Payel suffers from a rare genetic disorder called Von Hippel-Lindau (VHL), in which blood tumours constantly form in blood vessels. The disease is so rare that out of over a billion Indian population, only 70 have been detected with the syndrome so far.
VHL syndrome is caused by a gene mutation and leads to an abnormal capillary growth in internal organs like the lungs, heart, pancreas, liver and intestines. Normally, our capillaries branch out like trees. In VHL patients, little knots of extra capillaries form tumors that have to be removed.
Unaware of the genetic disorder at first, Payel was detected of it at the age of three. She underwent her first surgery at the age of 12 to remove a tumour in the left foot. 23 years later, she underwent a brain tumour surgery and then doctors confirmed VHL.
The biggest shock came in four months later, when she was diagnosed with tumours in her liver. Since then Payel has suffered from a minor stroke and paralysis of the left side after her brain surgery. Till now she has had tumors removed from her foot, knee and brain which was followed by a liver transplant surgery.
After this, she had to take regular doses of immunosuppressant drugs which greatly weakened her immunity. She was diagnosed with tuberculosis of the bones, which is resistant to any possible treatment. She had to undergo a surgery on her neck for the removal of an enlargement. She has now turned partially blind as the tumours have spread over her eyes and is on a life-long medication of three anti-convulsants.

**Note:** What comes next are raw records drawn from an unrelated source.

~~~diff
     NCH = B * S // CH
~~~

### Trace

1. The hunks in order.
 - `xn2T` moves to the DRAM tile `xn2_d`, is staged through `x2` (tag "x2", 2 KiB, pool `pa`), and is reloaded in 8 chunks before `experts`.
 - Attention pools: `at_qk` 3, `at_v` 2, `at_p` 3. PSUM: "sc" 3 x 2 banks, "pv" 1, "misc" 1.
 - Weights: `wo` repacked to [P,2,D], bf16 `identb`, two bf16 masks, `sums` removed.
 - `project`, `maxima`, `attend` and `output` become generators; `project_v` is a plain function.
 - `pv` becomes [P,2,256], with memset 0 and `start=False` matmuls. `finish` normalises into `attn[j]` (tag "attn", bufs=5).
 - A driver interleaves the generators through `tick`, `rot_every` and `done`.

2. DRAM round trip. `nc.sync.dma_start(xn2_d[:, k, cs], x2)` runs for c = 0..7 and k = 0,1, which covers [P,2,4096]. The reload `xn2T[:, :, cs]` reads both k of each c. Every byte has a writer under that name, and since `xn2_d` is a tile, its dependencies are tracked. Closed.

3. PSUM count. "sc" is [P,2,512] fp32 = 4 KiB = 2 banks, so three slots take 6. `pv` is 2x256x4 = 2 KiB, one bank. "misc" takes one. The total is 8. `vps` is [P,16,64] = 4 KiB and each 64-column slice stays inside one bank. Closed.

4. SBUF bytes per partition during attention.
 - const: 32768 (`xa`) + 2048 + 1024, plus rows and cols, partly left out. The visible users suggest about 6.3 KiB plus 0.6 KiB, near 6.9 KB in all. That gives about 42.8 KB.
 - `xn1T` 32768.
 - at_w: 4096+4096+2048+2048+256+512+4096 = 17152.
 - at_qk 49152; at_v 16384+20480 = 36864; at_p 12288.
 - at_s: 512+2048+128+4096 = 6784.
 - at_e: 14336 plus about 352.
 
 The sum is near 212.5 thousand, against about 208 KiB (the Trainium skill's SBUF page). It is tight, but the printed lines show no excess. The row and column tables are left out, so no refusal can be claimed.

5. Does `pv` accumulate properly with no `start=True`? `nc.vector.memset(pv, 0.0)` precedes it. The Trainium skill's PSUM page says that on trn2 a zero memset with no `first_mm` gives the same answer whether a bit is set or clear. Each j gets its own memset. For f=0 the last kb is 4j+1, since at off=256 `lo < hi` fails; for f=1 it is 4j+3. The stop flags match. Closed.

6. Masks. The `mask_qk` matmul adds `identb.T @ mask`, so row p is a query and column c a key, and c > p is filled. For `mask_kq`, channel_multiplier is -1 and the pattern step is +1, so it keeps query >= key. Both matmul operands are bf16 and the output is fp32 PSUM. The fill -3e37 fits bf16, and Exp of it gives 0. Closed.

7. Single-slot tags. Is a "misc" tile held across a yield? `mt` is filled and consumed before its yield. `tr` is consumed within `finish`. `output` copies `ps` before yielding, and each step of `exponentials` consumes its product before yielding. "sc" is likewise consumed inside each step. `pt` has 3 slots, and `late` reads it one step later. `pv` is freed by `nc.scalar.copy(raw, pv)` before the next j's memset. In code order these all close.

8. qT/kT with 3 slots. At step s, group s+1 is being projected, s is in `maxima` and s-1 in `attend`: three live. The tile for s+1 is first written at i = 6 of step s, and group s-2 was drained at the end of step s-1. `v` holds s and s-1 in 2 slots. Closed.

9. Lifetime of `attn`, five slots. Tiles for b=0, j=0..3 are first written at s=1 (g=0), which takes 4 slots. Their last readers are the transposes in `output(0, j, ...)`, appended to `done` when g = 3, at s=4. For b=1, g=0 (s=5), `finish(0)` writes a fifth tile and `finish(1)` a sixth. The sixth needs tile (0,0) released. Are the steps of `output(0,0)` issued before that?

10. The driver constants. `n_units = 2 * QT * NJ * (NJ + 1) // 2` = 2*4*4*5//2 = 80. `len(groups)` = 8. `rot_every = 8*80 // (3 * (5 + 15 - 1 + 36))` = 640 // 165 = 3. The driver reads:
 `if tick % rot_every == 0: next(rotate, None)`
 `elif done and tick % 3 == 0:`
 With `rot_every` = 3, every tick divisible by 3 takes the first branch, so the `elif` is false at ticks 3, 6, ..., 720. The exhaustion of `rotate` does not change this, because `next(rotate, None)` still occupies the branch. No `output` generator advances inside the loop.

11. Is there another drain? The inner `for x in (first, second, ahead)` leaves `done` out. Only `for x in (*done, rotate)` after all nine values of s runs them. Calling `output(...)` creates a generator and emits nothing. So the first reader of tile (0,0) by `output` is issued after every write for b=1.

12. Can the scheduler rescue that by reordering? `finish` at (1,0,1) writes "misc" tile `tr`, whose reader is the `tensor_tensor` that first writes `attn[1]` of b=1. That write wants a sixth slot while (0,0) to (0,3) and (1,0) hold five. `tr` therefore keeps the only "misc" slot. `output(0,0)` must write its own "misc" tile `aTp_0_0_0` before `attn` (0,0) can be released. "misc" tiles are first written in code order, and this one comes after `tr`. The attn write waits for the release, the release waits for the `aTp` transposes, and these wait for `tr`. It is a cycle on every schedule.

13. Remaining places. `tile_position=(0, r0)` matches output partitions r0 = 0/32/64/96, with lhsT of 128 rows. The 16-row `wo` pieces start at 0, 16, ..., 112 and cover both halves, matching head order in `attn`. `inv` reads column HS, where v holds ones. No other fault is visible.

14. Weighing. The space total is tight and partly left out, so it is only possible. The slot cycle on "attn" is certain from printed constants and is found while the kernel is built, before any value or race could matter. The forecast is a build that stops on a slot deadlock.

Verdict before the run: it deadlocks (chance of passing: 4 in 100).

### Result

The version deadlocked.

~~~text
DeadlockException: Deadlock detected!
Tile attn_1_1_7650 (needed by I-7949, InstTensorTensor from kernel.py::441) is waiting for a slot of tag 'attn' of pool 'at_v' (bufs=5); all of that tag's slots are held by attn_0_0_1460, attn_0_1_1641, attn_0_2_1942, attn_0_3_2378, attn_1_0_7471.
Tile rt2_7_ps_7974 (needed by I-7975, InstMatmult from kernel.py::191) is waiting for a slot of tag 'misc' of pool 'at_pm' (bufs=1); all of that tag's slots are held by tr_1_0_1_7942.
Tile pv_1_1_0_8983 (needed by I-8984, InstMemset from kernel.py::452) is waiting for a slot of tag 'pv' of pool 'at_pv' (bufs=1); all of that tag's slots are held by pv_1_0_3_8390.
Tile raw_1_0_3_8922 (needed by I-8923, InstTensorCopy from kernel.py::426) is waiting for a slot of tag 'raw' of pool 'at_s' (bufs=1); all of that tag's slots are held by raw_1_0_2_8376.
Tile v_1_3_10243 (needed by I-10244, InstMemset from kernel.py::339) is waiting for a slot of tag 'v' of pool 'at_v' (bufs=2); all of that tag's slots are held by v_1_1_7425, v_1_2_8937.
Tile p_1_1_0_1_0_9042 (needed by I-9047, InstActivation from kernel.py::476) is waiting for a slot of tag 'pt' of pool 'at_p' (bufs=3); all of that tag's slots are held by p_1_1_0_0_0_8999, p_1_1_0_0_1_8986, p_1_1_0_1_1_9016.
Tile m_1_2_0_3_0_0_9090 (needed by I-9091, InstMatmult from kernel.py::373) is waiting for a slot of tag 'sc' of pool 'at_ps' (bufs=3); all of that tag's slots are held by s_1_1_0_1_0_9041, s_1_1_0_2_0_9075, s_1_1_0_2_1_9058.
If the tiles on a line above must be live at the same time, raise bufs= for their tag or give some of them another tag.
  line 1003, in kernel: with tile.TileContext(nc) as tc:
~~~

Her father’s death in 2009 made her life even more difficult as she lost a strong pillar of support. And the reason of his death was that he could not undergo a heart surgery due to lack of funds because all his retirement benefits were exhausted on Payel’s previous surgeries.
Over the years Payel and her mother have moved several houses. From their 2,200 square yard ancestral home in Kolkata to a windowless one bedroom home in a crowded and suffocating unauthorized colony in South Delhi, hers has been a tough journey. Her previous landlord asked her to leave as he thought hers is a contagious disease.
However, Payel has been and continues to be a fighter and her condition has not weakened her passion for life.
She has been optimistic. She says that she “loves life and wants to live it to the fullest.” She adds that she is aware that her genetic disorder is incurable, not terminal.
But financial worries constantly loom large over Payel as given her genetic disorder, emergency can crop up any time.
“Many donors pay for one or two months. But I need lifelong medical support. I can lead a normal life with medicines, but my resources are limited and fast exhausting,” says Payel.